A student at the University of Illinois wrote to me expressing her concerns about nine dogs at one of the school's labs. Over the years, I'd heard of such laboratories using animals--primarily rats and mice--for research on human disease. This letter described a different scenario. These dogs were being used for experiments funded by a well-known mainstream pet food company. When the student questioned the purpose of the experimentation, the head researcher, an animal science professor, explained that he undertakes this research "because pet owners want dogs who defecate infrequently."

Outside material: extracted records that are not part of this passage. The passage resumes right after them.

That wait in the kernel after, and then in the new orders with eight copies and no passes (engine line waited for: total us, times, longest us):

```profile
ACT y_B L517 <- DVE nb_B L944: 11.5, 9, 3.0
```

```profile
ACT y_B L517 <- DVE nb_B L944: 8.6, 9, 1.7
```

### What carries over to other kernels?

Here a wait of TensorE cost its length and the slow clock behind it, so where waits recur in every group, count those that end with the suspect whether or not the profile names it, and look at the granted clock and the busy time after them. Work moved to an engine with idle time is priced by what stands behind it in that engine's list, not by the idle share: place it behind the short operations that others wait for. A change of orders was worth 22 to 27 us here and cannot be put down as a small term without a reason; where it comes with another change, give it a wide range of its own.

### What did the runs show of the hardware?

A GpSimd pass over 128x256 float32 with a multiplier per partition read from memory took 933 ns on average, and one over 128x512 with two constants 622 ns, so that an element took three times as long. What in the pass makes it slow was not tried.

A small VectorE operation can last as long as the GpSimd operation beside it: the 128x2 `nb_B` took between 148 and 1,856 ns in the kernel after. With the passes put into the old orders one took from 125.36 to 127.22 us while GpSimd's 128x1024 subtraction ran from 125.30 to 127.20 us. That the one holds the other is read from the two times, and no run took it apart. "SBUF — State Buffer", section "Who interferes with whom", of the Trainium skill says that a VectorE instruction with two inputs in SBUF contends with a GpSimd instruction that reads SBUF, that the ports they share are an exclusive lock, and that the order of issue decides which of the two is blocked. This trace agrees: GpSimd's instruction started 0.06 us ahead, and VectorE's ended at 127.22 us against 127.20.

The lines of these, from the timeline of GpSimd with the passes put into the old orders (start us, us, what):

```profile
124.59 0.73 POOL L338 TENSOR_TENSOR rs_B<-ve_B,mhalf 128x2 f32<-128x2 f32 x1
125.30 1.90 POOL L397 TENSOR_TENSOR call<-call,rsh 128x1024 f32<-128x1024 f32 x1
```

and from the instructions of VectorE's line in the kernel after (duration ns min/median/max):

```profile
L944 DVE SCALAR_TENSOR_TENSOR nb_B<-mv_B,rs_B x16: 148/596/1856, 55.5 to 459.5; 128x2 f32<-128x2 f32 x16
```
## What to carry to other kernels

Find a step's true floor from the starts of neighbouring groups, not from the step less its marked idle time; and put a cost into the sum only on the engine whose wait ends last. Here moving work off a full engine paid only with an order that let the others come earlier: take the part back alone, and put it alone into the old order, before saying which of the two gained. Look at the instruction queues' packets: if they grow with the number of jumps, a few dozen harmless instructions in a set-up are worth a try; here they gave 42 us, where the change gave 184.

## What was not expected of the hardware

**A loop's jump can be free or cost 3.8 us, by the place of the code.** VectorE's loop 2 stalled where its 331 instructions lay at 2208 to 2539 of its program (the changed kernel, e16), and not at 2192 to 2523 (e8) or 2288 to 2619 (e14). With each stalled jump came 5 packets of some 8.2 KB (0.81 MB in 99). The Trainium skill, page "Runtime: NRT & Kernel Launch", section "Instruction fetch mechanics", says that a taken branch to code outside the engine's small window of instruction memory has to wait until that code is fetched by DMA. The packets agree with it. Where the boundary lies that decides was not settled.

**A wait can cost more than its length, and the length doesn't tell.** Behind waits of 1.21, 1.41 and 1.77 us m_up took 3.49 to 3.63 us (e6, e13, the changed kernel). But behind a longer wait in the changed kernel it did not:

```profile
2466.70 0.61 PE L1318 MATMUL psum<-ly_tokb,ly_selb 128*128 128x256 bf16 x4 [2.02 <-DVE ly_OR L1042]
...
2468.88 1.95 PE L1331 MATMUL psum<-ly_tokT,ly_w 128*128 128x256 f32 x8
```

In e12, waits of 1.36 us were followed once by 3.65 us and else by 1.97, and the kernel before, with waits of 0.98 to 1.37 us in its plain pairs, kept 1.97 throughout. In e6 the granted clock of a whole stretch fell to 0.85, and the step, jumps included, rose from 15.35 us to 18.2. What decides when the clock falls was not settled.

The experiment involved feeding the dogs poultry necks, backs and viscera, as well as ground-up feathers and bone meal. Lab technicians then implanted tubes in the dogs' sides to extract samples of digested food. The student wrote that the dogs were kept in cages in a windowless basement, deprived of toy's and forced to sleep on hard flooring with no bedding.
This situation is not an isolated incident. Before long, I found numerous reports of mainstream pet food companies--the same ones you see advertising on television and in pet magazines--experimenting on dogs and cats. This so-called research is, in most instances, too gruesome to describe, but I will say that the deaths of the puppies and dogs who were its victims ended their undue and unneeded suffering.

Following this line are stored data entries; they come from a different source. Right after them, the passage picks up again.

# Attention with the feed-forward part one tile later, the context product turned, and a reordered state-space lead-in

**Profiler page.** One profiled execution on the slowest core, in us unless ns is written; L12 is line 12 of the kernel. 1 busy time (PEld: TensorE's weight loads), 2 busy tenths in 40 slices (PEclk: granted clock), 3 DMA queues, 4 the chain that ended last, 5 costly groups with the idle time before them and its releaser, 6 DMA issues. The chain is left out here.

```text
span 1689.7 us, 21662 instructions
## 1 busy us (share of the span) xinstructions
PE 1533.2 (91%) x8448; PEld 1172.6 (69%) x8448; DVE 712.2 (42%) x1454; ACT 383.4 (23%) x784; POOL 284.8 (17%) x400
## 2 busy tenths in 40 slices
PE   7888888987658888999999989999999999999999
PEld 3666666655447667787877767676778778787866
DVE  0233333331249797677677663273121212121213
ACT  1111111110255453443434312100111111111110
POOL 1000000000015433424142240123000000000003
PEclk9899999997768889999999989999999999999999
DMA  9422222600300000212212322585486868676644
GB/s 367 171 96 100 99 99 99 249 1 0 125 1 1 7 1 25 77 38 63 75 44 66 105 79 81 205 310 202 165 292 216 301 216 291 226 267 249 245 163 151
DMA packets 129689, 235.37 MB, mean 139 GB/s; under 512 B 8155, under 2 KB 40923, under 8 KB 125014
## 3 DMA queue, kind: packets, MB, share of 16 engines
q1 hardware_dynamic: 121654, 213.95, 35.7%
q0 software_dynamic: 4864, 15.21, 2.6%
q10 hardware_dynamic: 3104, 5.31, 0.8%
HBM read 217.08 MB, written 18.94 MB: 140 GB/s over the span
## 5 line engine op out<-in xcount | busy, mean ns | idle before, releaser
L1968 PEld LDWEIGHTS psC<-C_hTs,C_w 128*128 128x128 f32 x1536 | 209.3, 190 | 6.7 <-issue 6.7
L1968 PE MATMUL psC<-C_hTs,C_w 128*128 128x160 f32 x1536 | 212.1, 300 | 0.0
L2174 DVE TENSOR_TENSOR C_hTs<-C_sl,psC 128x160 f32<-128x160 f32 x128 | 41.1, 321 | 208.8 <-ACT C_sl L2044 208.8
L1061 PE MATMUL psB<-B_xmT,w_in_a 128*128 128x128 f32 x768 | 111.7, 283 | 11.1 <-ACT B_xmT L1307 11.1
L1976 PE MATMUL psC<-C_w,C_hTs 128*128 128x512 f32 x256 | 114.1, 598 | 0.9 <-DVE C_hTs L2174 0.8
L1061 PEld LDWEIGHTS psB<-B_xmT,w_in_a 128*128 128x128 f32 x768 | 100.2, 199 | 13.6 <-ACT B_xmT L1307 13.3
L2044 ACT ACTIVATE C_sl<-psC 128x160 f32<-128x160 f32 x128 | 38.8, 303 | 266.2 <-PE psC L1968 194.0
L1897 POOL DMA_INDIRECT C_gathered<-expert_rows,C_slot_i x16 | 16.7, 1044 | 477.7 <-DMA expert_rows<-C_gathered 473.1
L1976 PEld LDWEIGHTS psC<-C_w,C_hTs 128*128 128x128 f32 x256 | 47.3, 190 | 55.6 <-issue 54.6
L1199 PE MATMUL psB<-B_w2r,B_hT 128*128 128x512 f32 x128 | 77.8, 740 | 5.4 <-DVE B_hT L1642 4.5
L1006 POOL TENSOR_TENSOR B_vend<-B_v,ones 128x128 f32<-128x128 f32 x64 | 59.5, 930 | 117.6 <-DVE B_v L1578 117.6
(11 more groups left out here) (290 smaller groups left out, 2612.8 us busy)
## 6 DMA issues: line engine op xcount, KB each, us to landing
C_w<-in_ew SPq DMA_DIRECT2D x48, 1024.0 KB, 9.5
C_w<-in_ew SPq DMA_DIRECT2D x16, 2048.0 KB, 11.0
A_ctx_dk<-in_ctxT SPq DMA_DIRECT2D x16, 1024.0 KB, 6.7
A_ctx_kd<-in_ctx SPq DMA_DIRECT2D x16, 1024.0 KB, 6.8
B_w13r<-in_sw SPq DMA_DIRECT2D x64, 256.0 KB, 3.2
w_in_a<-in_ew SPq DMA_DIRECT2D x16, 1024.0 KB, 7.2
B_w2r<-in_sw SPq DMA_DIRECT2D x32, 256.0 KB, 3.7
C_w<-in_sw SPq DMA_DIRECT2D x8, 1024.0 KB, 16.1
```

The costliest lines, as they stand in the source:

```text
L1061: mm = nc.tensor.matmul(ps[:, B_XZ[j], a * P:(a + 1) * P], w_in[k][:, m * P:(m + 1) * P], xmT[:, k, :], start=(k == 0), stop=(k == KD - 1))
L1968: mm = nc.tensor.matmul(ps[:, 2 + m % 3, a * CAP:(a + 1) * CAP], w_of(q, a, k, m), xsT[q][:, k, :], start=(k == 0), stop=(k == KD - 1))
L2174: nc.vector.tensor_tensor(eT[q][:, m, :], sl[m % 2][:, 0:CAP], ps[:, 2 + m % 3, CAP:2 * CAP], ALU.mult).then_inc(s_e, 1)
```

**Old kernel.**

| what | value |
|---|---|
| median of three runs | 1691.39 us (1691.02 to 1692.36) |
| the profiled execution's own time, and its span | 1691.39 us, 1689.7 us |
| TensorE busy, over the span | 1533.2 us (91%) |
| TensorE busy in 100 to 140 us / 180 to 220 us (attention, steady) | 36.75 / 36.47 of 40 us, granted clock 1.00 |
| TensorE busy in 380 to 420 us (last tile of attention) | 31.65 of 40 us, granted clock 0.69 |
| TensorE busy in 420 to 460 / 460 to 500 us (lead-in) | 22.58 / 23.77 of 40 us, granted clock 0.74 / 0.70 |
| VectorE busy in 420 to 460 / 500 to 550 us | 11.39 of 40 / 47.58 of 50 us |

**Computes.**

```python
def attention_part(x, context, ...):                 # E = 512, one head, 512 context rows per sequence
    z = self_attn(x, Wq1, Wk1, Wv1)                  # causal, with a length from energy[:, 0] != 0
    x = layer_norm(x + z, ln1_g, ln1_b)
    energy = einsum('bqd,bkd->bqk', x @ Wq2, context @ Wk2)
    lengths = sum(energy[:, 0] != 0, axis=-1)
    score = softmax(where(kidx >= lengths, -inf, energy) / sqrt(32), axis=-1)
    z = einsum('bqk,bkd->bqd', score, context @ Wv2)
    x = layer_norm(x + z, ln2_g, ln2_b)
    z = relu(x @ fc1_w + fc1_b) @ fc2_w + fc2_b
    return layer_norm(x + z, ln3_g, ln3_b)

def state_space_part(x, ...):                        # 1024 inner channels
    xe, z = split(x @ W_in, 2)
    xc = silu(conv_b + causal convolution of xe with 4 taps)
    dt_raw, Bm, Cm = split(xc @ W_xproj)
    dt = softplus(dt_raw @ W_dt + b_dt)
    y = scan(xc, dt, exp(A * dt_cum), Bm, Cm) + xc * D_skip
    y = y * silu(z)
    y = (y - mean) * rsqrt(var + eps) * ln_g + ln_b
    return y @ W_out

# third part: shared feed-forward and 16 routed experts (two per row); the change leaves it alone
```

Indeed, after an investigator for the animal-rights group People for the Ethical Treatment of Animals (PETA) went underground to document on film what was happening to dogs at one research lab in Missouri, officials at PETsMART, the giant pet products company headquartered in Phoenix, said they were "absolutely horrified" by the mistreatment the film depicted. PETsMART's influence caused the pet food maker to terminate its relationship with the lab, although PETsMART still sells the company's products.
On June 10, 2003, PETA filed a complaint with the Federal Trade Commission against this same large, mainstream pet food company, claiming that its ads were false and misleading. According to PETA, the company "deliberately deceives caring consumers into believing that animals used for its research enjoy the same lifestyle conditions as the consumers' animal companions." Instead, the PETA investigator found that dogs and cats were subjected to horrific living conditions and deplorable treatment, often ending in the animals' deaths.
Many research projects such as these are documented in the American Veterinary Journal of Research, the Journal of Veterinary internal Medicine and the Journal of Animal Science, all funded by various mainstream pet food companies.